**Task directions**: Within the data that follows, set down exactly the lines from the one containing "gives three tiles." through the one containing "t's parity. Closed.", both ends included.

**Records for this task**:
= = = = = = =

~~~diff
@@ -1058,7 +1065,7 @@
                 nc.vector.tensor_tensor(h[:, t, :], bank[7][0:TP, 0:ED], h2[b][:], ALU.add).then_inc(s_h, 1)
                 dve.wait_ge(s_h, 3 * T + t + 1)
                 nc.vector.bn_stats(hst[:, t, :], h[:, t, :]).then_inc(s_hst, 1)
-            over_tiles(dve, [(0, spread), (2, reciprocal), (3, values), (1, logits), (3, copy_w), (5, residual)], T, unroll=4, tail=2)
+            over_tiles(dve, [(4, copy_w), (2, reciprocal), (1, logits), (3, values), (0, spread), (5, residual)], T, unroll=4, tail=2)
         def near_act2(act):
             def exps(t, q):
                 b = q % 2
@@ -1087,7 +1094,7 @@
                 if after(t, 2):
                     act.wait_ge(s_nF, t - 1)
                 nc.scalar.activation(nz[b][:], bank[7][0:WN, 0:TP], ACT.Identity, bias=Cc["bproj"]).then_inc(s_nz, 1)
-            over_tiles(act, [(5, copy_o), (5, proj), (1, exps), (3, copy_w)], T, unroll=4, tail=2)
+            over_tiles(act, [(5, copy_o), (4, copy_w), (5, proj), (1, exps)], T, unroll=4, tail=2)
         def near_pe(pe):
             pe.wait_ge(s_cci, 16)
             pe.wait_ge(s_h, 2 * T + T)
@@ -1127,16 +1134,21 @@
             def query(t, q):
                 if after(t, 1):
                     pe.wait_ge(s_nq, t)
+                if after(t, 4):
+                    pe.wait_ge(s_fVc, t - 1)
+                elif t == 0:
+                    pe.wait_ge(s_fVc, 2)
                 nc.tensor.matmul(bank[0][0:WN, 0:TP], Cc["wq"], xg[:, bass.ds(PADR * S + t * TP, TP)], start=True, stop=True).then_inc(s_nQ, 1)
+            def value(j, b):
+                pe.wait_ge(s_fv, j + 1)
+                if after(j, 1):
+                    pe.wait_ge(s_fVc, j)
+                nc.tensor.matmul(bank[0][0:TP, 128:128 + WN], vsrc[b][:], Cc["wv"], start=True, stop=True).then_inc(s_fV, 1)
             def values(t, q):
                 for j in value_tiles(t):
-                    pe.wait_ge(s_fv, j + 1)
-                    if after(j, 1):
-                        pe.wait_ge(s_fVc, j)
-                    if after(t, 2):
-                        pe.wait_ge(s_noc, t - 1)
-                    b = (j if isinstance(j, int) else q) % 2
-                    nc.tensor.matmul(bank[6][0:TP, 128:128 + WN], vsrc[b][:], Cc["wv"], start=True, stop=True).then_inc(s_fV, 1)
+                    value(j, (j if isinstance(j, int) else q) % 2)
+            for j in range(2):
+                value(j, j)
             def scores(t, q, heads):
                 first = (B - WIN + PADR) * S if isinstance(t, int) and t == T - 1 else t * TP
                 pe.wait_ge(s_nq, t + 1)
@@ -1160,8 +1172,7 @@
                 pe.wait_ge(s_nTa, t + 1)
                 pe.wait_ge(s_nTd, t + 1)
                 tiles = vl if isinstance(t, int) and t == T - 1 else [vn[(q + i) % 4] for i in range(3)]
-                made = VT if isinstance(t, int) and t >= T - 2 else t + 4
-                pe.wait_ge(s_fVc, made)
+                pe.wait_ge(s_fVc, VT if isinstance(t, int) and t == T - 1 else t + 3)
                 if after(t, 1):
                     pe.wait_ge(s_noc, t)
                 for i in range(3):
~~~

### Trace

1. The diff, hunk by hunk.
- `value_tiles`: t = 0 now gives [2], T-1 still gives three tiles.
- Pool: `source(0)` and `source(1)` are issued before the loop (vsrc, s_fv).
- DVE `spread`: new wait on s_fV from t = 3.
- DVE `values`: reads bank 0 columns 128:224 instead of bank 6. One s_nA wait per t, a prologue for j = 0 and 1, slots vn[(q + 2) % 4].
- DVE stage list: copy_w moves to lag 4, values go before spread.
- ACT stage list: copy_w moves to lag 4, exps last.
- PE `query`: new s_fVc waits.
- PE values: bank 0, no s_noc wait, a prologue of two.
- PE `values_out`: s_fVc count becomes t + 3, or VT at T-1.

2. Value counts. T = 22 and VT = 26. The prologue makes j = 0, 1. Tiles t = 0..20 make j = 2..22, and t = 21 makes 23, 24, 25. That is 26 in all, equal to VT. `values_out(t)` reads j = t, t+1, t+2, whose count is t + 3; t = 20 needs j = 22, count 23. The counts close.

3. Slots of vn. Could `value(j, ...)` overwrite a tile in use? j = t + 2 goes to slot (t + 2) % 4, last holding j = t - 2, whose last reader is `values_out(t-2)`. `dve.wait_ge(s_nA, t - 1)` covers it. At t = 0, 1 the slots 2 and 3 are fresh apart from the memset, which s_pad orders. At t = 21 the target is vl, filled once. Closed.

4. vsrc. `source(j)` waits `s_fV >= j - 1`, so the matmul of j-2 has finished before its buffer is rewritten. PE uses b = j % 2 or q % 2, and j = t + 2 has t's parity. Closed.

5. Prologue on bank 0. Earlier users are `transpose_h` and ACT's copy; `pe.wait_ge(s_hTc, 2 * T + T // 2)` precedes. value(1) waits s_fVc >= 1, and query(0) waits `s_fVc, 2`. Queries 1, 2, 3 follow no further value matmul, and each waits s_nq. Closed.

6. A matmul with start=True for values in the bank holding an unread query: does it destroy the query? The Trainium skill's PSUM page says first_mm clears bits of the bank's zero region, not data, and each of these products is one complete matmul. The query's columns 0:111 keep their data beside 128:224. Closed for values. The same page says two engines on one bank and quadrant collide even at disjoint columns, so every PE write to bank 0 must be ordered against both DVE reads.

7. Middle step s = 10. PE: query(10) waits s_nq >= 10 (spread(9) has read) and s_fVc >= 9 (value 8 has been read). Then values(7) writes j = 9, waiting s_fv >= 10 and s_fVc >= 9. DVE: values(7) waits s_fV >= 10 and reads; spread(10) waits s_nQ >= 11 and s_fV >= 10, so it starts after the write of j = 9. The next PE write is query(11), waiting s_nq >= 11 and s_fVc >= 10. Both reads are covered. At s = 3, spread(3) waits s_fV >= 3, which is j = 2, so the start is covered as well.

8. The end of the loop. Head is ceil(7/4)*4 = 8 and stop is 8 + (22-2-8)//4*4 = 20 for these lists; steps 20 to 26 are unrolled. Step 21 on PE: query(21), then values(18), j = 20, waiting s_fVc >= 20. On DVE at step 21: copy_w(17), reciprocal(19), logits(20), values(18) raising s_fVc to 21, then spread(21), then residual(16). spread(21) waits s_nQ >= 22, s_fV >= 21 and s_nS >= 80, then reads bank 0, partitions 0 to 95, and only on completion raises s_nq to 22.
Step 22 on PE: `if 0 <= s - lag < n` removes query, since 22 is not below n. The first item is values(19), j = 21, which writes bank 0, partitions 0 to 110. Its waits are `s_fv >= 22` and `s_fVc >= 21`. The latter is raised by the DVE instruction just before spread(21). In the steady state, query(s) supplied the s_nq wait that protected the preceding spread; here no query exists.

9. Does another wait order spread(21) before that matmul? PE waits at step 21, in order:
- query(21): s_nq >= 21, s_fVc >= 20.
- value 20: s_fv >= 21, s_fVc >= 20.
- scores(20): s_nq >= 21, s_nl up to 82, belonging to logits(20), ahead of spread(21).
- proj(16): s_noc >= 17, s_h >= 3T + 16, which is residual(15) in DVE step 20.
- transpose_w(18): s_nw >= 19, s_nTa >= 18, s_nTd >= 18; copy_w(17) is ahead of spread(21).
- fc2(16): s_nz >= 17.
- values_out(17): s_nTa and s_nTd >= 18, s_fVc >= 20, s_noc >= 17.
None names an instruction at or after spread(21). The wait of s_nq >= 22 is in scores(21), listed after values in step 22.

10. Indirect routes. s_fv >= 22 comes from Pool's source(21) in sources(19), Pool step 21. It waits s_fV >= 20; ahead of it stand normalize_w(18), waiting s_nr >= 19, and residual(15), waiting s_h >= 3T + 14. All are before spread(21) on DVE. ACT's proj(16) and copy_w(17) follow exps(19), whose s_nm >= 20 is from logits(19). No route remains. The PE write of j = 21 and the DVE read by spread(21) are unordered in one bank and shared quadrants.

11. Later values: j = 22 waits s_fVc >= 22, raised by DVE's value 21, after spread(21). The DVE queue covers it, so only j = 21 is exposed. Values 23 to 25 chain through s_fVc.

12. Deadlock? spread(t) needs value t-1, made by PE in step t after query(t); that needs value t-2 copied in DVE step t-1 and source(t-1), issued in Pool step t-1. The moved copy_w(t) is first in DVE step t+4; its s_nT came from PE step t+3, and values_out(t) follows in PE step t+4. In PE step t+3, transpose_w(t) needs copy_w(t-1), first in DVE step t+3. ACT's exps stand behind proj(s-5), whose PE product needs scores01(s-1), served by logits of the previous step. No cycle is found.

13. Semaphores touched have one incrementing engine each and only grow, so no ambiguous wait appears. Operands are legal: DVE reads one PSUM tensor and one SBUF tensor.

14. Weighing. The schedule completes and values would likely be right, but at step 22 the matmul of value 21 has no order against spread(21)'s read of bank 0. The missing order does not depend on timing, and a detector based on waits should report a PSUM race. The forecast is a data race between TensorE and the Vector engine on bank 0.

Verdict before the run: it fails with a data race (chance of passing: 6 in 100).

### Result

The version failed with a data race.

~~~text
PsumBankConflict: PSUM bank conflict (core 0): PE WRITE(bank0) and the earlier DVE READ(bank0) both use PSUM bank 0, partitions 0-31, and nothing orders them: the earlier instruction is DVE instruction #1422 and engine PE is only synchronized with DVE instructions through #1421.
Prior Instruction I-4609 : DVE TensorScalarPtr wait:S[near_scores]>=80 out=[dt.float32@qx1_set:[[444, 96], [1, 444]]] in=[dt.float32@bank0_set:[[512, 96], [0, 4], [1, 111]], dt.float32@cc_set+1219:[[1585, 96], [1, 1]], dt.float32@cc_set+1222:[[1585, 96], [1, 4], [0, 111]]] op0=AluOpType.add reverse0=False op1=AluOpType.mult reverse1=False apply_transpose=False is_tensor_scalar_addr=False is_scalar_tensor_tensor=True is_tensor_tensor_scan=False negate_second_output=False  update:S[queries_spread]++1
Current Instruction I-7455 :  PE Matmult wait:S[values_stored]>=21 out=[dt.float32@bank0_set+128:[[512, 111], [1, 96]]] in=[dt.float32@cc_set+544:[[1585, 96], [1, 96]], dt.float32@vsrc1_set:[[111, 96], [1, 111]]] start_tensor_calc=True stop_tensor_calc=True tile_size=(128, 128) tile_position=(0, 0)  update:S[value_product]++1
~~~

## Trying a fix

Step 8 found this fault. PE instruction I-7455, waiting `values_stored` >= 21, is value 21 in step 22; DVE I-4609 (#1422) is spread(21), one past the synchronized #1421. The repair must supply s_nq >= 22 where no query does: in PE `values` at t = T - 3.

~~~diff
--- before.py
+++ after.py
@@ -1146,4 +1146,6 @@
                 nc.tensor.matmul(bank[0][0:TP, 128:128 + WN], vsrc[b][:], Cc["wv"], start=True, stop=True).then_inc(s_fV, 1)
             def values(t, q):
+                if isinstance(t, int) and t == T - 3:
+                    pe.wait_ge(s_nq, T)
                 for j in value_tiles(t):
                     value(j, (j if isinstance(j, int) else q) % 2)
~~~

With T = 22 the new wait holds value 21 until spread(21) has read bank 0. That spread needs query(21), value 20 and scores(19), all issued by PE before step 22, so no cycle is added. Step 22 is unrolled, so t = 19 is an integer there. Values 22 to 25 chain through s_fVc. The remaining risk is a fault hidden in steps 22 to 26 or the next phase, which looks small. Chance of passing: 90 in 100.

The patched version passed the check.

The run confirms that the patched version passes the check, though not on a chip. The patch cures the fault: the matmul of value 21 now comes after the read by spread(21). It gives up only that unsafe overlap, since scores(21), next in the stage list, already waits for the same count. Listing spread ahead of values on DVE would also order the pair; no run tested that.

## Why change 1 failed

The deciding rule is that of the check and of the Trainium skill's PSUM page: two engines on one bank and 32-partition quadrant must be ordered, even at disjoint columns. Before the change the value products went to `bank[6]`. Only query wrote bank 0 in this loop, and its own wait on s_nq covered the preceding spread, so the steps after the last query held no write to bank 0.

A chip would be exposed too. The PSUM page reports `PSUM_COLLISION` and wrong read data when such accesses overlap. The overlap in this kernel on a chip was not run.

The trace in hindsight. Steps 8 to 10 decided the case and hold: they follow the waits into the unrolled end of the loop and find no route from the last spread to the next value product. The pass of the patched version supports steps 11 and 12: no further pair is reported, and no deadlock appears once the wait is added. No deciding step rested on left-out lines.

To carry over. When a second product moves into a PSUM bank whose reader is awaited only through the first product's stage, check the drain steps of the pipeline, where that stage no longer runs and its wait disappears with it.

= = = = = = =

**Solution**:
- `value_tiles`: t = 0 now gives [2], T-1 still gives three tiles.
- Pool: `source(0)` and `source(1)` are issued before the loop (vsrc, s_fv).
- DVE `spread`: new wait on s_fV from t = 3.
- DVE `values`: reads bank 0 columns 128:224 instead of bank 6. One s_nA wait per t, a prologue for j = 0 and 1, slots vn[(q + 2) % 4].
- DVE stage list: copy_w moves to lag 4, values go before spread.
- ACT stage list: copy_w moves to lag 4, exps last.
- PE `query`: new s_fVc waits.
- PE values: bank 0, no s_noc wait, a prologue of two.
- PE `values_out`: s_fVc count becomes t + 3, or VT at T-1.

2. Value counts. T = 22 and VT = 26. The prologue makes j = 0, 1. Tiles t = 0..20 make j = 2..22, and t = 21 makes 23, 24, 25. That is 26 in all, equal to VT. `values_out(t)` reads j = t, t+1, t+2, whose count is t + 3; t = 20 needs j = 22, count 23. The counts close.

3. Slots of vn. Could `value(j, ...)` overwrite a tile in use? j = t + 2 goes to slot (t + 2) % 4, last holding j = t - 2, whose last reader is `values_out(t-2)`. `dve.wait_ge(s_nA, t - 1)` covers it. At t = 0, 1 the slots 2 and 3 are fresh apart from the memset, which s_pad orders. At t = 21 the target is vl, filled once. Closed.

4. vsrc. `source(j)` waits `s_fV >= j - 1`, so the matmul of j-2 has finished before its buffer is rewritten. PE uses b = j % 2 or q % 2, and j = t + 2 has t's parity. Closed.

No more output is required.